Mira Chaurushiya, senior partner at Westlake Village Biopartners, said the Nucleate model reminds her of Biotech Connection Bay Area – a student-led group that’s been focused more on preparing students for careers in consulting. She’s been impressed with the combination of talent, drive, and humility from the founding Nucleate crew.

Mira Chaurushiya, senior partner, Westlake Village Biopartners

“I love it when PhD students and postdocs self-organize in a way that’s productive for the whole community,” Chaurushiya said. “Unsurprisingly, they are incredibly high achieving people. To go from a standing start to what they’ve achieved today is really impressive. I’ve found them very thoughtful and humble. There’s a sense of ‘we know what we don’t know.’”

John Maraganore added: “Nucleate is a remarkable organization of students and young entrepreneurs keen to advance new frontiers of medicine. I’m amazed with how this group has grown over the years, and I’m awed by their passion and energy. There’s so much potential for this group to continue to expand as a nexus for future leaders in our industry.”

One of the key challenges will be sustainability. Student-led groups naturally have high turnover as people graduate and get jobs. Part of the challenge will be to institutionalize some of Nucleate’s processes, and develop leadership succession plans at each chapter to keep the momentum going, Aboulhouda and Dodd said.

Diversity as a value is almost a given. Half of the active members are women or gender non-binary, one in four members are from underrepresented minority groups, and members come from 44 countries around the world. Increasing diversity is “one of our primary goals,” the organization says.
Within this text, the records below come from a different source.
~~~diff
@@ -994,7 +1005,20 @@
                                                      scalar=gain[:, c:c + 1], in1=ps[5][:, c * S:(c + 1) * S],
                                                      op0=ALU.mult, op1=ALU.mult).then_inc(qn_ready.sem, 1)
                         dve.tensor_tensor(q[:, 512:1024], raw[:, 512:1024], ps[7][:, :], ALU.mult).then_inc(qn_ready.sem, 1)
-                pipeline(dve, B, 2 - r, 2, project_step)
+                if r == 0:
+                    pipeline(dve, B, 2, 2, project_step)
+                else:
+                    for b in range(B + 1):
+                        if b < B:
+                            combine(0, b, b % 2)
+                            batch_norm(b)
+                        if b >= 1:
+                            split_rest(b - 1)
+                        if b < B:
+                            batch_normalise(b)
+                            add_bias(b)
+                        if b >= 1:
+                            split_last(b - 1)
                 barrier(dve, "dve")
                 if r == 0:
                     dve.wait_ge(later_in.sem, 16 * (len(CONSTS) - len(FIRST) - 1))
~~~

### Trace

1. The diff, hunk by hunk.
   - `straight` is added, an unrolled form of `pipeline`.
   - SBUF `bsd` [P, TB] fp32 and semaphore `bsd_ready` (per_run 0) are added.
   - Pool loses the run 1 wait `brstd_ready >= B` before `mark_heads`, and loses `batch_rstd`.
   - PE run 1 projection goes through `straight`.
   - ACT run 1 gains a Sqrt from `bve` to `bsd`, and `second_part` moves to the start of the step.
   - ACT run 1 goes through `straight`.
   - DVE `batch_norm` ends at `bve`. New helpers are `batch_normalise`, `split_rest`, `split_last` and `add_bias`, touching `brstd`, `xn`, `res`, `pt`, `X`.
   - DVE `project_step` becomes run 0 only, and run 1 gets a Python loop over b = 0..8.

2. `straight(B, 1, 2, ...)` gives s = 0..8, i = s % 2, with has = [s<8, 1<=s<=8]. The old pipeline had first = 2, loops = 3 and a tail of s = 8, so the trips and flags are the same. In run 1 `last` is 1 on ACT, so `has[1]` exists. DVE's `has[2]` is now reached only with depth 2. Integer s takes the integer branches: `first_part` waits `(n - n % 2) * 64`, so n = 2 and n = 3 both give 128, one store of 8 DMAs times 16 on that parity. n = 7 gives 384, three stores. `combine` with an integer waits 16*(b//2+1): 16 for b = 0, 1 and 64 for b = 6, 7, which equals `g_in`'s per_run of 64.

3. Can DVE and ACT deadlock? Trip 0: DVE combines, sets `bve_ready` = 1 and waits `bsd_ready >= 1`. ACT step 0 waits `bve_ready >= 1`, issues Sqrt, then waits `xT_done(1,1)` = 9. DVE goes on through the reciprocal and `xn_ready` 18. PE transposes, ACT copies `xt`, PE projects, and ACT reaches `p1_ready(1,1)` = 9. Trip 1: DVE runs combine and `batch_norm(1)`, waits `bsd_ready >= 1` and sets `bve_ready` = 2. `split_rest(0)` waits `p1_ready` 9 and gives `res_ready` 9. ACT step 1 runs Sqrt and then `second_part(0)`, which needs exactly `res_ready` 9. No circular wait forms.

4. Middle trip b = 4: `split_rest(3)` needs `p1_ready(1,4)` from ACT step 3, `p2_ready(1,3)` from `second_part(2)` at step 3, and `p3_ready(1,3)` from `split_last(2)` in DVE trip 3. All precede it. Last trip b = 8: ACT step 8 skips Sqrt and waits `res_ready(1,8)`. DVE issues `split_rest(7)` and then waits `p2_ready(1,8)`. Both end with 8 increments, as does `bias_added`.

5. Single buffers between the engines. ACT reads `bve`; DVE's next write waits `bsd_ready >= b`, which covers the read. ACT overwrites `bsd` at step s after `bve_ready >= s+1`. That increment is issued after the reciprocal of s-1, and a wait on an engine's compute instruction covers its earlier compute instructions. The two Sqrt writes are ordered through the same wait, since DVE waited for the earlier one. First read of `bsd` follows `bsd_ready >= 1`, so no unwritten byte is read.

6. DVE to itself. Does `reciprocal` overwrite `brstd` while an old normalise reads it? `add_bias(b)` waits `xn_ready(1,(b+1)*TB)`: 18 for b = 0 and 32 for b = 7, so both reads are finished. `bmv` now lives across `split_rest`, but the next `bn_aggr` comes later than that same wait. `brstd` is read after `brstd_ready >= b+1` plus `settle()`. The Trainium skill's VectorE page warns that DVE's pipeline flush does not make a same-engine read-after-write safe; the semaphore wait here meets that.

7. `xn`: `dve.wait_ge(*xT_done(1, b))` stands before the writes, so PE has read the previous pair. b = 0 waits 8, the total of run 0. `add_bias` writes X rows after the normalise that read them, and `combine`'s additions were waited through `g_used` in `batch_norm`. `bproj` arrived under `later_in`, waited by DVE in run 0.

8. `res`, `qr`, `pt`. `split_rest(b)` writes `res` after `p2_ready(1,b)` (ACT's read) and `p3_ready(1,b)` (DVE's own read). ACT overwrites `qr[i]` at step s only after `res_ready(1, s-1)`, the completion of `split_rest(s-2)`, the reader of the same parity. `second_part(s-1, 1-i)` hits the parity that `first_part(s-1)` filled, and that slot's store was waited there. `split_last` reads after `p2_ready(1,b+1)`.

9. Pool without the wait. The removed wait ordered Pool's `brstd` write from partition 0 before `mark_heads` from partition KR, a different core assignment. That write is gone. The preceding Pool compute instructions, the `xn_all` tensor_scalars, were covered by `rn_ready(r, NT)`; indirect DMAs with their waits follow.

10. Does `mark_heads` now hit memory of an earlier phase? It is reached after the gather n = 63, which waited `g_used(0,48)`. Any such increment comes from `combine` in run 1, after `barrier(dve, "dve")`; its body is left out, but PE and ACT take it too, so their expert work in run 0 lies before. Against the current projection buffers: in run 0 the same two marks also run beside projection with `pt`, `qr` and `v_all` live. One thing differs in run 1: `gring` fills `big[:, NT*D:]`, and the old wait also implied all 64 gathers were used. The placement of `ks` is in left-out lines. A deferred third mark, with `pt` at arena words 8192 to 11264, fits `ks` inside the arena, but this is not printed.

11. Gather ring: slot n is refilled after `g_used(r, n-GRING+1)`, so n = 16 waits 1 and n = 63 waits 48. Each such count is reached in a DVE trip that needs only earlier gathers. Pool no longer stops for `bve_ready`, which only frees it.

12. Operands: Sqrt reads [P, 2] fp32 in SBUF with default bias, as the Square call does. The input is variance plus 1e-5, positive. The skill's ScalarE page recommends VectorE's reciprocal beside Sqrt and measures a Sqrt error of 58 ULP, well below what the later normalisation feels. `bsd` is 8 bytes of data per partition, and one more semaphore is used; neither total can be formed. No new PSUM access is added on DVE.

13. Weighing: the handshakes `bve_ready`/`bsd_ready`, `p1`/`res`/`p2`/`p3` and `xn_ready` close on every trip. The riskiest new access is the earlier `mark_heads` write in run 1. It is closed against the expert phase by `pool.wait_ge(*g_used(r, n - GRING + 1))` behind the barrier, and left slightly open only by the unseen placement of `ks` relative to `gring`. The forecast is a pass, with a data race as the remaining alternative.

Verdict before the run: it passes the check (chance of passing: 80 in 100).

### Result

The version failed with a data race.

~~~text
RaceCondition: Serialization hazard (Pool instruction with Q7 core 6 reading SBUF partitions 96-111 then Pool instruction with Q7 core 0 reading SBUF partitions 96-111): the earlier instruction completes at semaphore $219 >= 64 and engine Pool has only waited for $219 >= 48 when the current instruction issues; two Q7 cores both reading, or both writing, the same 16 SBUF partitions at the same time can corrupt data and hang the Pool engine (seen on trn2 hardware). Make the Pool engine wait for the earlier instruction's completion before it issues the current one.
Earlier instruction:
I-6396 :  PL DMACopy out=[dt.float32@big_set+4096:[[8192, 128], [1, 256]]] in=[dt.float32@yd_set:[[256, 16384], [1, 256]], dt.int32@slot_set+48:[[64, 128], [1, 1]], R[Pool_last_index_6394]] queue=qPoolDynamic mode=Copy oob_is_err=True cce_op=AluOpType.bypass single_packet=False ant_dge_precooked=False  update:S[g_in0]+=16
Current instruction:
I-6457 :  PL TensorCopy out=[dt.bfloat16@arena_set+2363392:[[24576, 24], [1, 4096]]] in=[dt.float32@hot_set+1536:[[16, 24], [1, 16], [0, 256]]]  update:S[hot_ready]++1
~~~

There is so much interest, Nucleate turned away a few local chapters that expressed interest in joining the model this time. The group had inquiries from students at about 30-40 campuses around the world for this round of expansion that ultimately included 9 new chapters. Nucleate wants to make sure it expands its donor base to support thoughtful expansion.

The group has hired its first full-time employee, a finance person, Aboulhouda said. The vision longer-term is to have a small professional staff that can do a lot of the day-to-day work of managing the organization, with volunteer students remaining in leadership. That way, Nucleate will maintain its street cred as a group run by students, for students. It’s important to keep a finger on the pulse, to stay close to what the students need, Dodd and Aboulhouda said.

Michael Retchin, PhD student, Memorial Sloan Kettering Cancer Center; EVP of strategy, Nucleate

Dodd and Aboulhouda both say they’ve been influenced by the experience in building Nucleate, and their “Plan A” is to work at a startup after getting their PhDs.

Michael Retchin, a PhD student at Memorial Sloan Kettering Cancer Center in New York and EVP of strategy for Nucleate, said something about the group’s influence that stuck with me for days.

The community that’s been created is providing something deep, something needed, and something missing from traditional graduate school experience. It’s both a supportive fellowship for entrepreneurs, and an outlet for personal growth.

“It’s like going from being blind to being able to see things,” Retchin said. “I can see possibilities for my own career that I didn’t see before. And no longer do I think of my career as being solely for myself. Now my career is something collective. It’s about how do we work together, how do we advance the science together in the next generation. It makes me thrilled to work on this.”